Which actions do I need to take to reindex my output properly and get my imported data out of the field message?

Lou003 · June 15, 2023, 2:26pm

Hi everybody!

I had an idea on how to fix my problem, but I wanted to ask what your opinion is.

Would it be possible to rename via a pipeline fieldnames in the message, to already known ones by Elastic? So my theory being that Elastic would recognize these fieldnames as fieldnames instead of just text-based data. I am looking forward to your opinions.

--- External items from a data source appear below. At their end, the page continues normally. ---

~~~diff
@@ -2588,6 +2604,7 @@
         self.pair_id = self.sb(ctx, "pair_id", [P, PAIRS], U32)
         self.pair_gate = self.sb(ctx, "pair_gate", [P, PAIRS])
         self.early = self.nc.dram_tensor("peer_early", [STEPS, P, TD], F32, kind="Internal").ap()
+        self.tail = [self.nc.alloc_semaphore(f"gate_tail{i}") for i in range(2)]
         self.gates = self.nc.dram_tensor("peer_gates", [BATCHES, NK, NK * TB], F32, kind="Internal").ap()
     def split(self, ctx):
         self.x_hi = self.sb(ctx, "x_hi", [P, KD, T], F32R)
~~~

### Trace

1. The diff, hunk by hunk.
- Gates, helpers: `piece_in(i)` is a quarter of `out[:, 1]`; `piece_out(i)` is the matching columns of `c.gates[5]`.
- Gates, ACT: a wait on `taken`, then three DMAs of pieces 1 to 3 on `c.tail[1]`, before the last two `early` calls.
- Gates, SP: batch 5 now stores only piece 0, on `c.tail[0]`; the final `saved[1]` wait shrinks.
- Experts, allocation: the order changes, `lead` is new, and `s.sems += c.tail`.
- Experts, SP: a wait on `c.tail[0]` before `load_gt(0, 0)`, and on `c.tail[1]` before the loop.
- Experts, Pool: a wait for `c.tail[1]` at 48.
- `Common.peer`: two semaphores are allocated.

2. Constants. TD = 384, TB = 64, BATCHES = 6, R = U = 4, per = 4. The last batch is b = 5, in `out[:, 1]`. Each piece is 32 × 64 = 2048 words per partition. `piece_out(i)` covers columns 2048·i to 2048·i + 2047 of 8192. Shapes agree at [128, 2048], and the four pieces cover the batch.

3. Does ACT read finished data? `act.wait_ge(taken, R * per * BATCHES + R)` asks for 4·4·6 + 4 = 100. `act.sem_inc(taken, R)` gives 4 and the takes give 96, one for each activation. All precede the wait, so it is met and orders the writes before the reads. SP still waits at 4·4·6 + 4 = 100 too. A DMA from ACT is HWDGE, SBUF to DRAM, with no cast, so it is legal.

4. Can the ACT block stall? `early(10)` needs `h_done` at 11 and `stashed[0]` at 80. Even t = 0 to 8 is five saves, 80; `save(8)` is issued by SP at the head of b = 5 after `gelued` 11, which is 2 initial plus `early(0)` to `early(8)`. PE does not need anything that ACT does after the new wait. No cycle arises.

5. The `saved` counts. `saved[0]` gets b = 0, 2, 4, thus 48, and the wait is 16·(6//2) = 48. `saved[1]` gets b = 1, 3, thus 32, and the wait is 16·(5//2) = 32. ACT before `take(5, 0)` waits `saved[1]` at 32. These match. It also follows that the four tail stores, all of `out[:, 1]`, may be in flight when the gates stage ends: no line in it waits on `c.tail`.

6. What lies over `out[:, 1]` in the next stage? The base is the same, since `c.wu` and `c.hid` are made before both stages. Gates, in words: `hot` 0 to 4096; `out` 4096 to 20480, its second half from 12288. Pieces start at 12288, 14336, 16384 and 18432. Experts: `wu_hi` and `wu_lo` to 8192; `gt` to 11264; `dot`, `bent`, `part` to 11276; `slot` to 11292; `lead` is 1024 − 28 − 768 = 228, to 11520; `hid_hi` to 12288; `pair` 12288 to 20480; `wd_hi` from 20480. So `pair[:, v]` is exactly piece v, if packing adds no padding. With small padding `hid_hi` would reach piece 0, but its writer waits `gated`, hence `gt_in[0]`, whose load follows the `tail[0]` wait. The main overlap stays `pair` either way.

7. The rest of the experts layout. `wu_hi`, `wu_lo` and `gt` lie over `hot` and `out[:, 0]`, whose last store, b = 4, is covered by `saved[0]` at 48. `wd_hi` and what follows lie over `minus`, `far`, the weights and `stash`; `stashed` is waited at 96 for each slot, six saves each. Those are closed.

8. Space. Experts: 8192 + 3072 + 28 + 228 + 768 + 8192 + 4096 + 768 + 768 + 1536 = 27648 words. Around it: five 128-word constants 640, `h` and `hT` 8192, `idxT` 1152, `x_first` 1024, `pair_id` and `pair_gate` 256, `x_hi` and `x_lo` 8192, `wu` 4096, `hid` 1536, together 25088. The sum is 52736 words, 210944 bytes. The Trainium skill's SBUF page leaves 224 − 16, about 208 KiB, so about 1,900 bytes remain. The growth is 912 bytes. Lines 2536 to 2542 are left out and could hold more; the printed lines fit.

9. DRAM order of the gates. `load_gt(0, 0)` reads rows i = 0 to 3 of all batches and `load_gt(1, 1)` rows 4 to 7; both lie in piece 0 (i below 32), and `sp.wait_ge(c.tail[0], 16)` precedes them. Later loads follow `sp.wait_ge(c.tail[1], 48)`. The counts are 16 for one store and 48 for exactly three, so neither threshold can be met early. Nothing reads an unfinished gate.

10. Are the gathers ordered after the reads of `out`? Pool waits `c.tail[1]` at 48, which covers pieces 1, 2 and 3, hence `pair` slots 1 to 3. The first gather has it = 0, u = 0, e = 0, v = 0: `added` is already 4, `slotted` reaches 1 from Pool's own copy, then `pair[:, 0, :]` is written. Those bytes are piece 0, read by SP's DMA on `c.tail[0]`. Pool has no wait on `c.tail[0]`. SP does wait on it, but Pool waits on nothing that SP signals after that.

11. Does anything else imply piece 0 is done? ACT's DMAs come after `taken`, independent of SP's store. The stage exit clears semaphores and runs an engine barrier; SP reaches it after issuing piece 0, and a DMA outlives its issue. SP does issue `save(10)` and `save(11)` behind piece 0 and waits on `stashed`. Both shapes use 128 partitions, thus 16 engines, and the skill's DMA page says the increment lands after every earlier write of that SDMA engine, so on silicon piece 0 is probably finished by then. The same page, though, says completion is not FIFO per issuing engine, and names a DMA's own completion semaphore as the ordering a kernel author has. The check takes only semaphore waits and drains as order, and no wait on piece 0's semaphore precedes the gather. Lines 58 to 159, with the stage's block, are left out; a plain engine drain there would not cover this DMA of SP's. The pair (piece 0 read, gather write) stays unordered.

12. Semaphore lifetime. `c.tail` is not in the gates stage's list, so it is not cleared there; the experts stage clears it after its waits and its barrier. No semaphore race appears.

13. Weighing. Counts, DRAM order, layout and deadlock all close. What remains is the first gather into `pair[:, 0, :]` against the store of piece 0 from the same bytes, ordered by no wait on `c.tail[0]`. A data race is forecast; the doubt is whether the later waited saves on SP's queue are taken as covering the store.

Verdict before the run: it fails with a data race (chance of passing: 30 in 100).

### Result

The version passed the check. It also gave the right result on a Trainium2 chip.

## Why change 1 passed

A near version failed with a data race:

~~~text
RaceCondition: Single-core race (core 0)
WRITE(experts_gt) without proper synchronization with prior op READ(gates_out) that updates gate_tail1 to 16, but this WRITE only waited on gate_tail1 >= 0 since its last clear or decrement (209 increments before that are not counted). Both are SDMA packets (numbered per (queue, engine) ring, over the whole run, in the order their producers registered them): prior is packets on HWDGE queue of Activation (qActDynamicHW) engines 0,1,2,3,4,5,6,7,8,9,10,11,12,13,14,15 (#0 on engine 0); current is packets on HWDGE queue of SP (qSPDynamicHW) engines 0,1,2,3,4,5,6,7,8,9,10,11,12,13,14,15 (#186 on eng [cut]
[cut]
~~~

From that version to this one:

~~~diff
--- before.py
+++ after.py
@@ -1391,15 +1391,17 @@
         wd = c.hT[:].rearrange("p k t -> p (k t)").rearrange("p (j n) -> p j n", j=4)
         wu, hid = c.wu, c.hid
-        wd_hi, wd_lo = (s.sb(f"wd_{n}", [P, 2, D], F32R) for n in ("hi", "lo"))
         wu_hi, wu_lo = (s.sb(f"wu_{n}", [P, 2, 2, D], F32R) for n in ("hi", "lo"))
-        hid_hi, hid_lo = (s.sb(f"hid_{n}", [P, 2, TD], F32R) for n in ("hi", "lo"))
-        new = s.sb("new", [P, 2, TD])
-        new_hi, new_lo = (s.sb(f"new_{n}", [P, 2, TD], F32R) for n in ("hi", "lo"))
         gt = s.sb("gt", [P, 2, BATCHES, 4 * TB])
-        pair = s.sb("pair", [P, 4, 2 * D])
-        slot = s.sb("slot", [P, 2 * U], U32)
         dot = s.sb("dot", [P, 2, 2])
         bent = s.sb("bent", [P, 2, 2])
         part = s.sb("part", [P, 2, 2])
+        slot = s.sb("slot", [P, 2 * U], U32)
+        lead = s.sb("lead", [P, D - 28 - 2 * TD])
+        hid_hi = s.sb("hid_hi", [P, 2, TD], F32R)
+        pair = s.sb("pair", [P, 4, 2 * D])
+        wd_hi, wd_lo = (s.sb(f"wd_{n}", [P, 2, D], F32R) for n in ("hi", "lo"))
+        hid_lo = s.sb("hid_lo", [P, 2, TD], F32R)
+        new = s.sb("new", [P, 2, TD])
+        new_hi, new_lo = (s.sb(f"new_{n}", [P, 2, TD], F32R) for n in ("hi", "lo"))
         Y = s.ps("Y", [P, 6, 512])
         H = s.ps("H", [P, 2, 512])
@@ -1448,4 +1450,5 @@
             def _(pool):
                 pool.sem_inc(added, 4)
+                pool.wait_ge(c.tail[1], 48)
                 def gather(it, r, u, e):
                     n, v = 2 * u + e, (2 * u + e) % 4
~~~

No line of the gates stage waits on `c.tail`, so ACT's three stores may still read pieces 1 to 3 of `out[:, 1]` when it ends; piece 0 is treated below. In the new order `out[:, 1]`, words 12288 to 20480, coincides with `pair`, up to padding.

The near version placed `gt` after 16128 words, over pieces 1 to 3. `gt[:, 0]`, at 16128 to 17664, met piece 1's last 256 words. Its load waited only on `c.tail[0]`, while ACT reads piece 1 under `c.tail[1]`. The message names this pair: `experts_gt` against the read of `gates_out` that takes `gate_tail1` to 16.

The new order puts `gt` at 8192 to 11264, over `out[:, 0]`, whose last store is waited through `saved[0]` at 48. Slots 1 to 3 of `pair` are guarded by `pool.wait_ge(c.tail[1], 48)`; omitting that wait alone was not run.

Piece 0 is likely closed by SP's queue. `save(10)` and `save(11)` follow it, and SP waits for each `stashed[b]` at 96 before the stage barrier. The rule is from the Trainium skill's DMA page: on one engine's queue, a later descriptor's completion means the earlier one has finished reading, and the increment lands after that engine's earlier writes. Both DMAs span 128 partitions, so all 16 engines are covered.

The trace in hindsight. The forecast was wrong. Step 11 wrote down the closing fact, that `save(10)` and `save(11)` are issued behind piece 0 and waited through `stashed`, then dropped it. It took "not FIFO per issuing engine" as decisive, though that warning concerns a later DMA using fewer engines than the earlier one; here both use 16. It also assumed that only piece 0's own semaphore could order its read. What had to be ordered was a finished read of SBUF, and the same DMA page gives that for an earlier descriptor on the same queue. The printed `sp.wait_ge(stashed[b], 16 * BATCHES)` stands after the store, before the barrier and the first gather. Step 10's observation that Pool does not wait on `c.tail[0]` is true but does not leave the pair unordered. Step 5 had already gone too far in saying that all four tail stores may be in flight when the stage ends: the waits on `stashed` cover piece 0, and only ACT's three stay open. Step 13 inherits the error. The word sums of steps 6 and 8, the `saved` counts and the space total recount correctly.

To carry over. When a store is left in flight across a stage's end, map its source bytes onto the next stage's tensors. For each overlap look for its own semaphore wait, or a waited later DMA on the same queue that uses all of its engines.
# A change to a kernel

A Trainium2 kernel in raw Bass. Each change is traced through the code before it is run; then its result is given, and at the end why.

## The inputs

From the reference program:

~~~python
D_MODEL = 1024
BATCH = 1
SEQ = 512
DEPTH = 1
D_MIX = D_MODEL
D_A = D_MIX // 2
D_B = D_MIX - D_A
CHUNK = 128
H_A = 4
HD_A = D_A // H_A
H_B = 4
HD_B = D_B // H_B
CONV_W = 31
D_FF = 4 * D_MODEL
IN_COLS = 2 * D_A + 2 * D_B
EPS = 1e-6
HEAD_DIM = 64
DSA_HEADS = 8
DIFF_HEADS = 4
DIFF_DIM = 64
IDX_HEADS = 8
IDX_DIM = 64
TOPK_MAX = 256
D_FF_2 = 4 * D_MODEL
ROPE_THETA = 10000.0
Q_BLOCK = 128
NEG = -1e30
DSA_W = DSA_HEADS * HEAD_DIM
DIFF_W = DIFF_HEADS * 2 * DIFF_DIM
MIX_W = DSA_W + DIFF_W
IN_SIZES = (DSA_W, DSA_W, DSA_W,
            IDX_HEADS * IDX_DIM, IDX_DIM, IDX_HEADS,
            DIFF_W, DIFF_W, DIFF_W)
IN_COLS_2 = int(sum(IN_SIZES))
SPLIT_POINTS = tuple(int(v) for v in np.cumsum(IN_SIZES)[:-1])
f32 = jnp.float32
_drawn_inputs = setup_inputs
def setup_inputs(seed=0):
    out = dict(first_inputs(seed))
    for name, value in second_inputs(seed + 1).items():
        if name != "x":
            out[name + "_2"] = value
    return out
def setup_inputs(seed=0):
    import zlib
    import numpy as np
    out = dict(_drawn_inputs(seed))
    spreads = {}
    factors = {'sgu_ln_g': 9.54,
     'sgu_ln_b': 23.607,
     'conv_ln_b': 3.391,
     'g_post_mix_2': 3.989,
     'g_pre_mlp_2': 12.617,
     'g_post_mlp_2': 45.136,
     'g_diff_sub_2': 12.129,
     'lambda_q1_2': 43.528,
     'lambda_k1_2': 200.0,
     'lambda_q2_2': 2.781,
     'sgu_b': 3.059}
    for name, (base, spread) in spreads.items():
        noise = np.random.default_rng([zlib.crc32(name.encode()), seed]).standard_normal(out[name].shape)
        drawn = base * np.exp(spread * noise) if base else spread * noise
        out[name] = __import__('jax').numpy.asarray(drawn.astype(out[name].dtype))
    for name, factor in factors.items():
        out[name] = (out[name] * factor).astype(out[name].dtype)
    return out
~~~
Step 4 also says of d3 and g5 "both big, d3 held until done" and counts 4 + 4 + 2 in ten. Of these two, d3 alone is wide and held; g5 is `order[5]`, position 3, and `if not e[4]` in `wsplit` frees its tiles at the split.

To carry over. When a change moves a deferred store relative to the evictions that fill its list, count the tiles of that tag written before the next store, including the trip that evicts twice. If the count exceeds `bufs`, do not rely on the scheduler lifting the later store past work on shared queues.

warkolm · June 20, 2023, 4:46am

Can you share the various configs you have setup for this?

Lou003 · June 22, 2023, 8:49am

Hereby the configuration file for filebeat

filebeat.inputs: 

- input_type: log 

  paths: 

    - "path file"
  json.keys_under_root: true
  json.add_error_key: true

# =============================== Elastic Cloud ================================


# These settings simplify using Packetbeat with the Elastic Cloud (https://cloud.elastic.co/).

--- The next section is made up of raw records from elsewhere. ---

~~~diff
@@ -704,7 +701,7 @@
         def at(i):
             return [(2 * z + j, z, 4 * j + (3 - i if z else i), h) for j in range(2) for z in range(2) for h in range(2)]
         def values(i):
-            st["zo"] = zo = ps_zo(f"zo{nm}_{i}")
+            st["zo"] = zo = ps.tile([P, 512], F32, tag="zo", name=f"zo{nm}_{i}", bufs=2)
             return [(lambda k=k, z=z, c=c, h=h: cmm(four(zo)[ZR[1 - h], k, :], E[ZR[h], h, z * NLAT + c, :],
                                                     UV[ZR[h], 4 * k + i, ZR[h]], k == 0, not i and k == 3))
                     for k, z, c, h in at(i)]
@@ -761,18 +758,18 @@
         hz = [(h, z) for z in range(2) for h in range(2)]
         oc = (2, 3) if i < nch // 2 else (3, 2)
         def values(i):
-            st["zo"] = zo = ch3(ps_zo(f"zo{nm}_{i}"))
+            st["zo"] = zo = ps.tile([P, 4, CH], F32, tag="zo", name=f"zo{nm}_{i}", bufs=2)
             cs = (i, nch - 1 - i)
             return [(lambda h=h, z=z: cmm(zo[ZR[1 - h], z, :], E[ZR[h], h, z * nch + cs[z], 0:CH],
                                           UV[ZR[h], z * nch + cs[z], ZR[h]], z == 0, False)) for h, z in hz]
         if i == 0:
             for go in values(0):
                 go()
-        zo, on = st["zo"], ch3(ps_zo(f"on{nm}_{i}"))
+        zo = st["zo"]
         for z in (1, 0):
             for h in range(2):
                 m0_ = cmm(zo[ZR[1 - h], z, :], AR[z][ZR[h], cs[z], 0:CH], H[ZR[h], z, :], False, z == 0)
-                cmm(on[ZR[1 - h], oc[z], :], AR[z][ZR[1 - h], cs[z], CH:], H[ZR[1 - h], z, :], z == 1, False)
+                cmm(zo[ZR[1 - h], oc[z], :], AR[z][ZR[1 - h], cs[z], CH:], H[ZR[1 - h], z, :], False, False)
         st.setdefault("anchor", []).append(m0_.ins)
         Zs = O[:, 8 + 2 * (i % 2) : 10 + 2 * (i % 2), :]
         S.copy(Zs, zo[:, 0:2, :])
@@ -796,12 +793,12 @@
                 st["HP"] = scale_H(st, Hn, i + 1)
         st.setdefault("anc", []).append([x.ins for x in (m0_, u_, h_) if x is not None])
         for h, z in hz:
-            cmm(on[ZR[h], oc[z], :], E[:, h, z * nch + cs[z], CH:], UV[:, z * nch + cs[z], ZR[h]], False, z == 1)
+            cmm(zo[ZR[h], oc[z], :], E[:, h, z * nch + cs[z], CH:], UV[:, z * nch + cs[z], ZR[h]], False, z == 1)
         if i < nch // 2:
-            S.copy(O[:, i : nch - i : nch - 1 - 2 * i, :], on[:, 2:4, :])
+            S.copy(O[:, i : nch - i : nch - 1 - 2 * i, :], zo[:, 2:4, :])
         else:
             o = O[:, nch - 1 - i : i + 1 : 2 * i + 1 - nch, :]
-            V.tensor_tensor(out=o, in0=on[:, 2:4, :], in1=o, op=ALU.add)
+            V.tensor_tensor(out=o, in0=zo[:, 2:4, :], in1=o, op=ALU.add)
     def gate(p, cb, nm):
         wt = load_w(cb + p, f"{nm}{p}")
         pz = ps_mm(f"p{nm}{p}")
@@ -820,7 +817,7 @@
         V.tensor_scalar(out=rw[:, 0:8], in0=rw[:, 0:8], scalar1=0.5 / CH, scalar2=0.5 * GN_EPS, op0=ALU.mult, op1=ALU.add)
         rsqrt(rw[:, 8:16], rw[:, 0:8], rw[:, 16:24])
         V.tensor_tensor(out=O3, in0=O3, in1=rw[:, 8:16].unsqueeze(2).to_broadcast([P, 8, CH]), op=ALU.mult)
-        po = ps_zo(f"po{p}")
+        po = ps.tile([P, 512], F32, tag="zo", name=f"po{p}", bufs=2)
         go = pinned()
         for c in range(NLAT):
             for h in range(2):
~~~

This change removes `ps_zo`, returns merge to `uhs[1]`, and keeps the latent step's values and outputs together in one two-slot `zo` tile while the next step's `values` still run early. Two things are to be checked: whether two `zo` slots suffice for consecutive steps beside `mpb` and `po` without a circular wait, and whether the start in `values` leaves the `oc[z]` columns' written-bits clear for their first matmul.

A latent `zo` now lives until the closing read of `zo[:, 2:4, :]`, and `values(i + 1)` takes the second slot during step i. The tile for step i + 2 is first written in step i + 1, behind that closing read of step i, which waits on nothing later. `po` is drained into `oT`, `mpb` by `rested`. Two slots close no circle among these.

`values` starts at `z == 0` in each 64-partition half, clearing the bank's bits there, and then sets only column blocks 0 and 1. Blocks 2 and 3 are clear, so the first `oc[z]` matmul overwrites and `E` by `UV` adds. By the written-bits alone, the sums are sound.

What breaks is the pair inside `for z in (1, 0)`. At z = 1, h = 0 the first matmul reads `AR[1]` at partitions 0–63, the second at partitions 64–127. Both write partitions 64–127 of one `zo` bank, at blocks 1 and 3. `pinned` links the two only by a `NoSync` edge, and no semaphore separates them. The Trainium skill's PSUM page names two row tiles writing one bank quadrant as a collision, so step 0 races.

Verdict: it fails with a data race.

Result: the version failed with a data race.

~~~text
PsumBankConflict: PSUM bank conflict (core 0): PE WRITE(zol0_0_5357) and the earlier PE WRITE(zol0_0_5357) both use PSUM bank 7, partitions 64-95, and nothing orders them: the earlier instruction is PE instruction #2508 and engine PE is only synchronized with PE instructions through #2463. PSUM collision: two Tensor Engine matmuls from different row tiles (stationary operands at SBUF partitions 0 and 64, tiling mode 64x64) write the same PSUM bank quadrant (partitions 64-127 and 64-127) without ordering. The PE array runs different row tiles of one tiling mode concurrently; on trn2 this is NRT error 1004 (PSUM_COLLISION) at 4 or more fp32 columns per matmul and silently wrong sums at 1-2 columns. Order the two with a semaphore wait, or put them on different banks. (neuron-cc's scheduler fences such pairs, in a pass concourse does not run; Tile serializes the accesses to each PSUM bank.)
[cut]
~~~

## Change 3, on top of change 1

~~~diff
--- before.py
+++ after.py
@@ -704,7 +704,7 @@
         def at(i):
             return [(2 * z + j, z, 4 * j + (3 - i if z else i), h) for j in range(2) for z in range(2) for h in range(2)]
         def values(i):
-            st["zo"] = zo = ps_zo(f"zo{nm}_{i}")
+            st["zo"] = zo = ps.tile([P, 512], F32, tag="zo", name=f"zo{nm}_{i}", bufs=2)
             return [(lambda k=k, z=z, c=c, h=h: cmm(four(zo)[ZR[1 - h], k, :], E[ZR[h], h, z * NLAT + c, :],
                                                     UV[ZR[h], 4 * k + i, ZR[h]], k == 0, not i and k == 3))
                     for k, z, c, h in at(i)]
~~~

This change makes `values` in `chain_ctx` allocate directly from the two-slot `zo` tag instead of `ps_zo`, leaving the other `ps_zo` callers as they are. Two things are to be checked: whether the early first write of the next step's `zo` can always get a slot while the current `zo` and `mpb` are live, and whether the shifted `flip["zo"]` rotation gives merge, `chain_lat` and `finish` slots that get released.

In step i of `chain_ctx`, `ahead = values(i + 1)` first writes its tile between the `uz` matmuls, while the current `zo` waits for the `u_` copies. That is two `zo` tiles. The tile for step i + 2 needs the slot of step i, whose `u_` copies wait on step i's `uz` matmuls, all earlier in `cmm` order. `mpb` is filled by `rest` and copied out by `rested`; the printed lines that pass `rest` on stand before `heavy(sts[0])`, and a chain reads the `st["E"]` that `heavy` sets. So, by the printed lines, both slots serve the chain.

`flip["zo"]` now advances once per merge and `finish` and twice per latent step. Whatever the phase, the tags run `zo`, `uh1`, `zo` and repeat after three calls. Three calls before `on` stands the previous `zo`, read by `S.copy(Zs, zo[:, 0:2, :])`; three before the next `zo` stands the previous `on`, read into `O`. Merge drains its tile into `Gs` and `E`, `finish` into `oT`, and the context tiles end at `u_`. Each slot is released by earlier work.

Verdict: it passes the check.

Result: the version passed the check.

# The cloud.id setting overwrites the `output.elasticsearch.hosts` and
# `setup.kibana.host` options.
cloud.id: "cloudid"

# The cloud.auth setting overwrites the `output.elasticsearch.username` and
# `output.elasticsearch.password` settings. The format is `<user>:<pass>`.
cloud.auth: "user:ww"


output.elasticsearch:
pipeline: .rename ip.src as source.ip + geoip
output.elasticsearch.index: "test-%{[agent.version]}"
setup.template.name: "test"
setup.template.pattern: "test-%{[agent.version]}"

processors:
  - add_host_metadata:
      when.not.contains.tags: forwarded
  - add_cloud_metadata: ~
  - add_docker_metadata: ~
  - add_kubernetes_metadata: ~
  - decode_json_fields:
      fields: ["message"]
      process_array: false
      max_depth: 1
      target: ""
      overwrite_keys: false
      add_error_key: true

This is the configuration of the used pipeline

[
  {
    "dot_expander": {
      "field": "ip.src"
    }
  },
  {
    "rename": {
      "field": "ip.src",
      "target_field": "source.ip"
    }
  },
  {
    "geoip": {
      "field": "source.ip",
      "target_field": "source.nat.ip"
    }
  }
]

And hereby a snapshot of the imported data as seen in Kibana discover in JSON format

"\u0000{\u0000\"\u0000_\u0000i\u0000n\u0000d\u0000e\u0000x\u0000\"\u0000:\u0000\"\u0000p\u0000a\u0000c\u0000k\u0000e\u0000t\u0000s\u0000-\u00002\u00000\u00001\u00005\u0000-\u00000\u00007\u0000-\u00002\u00005\u0000\"\u0000,\u0000\"\u0000_\u0000t\u0000y\u0000p\u0000e\u0000\"\u0000:\u0000\"\u0000d\u0000o\u0000c\u0000\"\u0000,\u0000\"\u0000_\u0000s\u0000c\u0000o\u0000r\u0000e\u0000\"\u0000:\u0000n\u0000u\u0000l\u0000l\u0000,

system · July 20, 2023, 10:50am

This topic was automatically closed 28 days after the last reply. New replies are no longer allowed.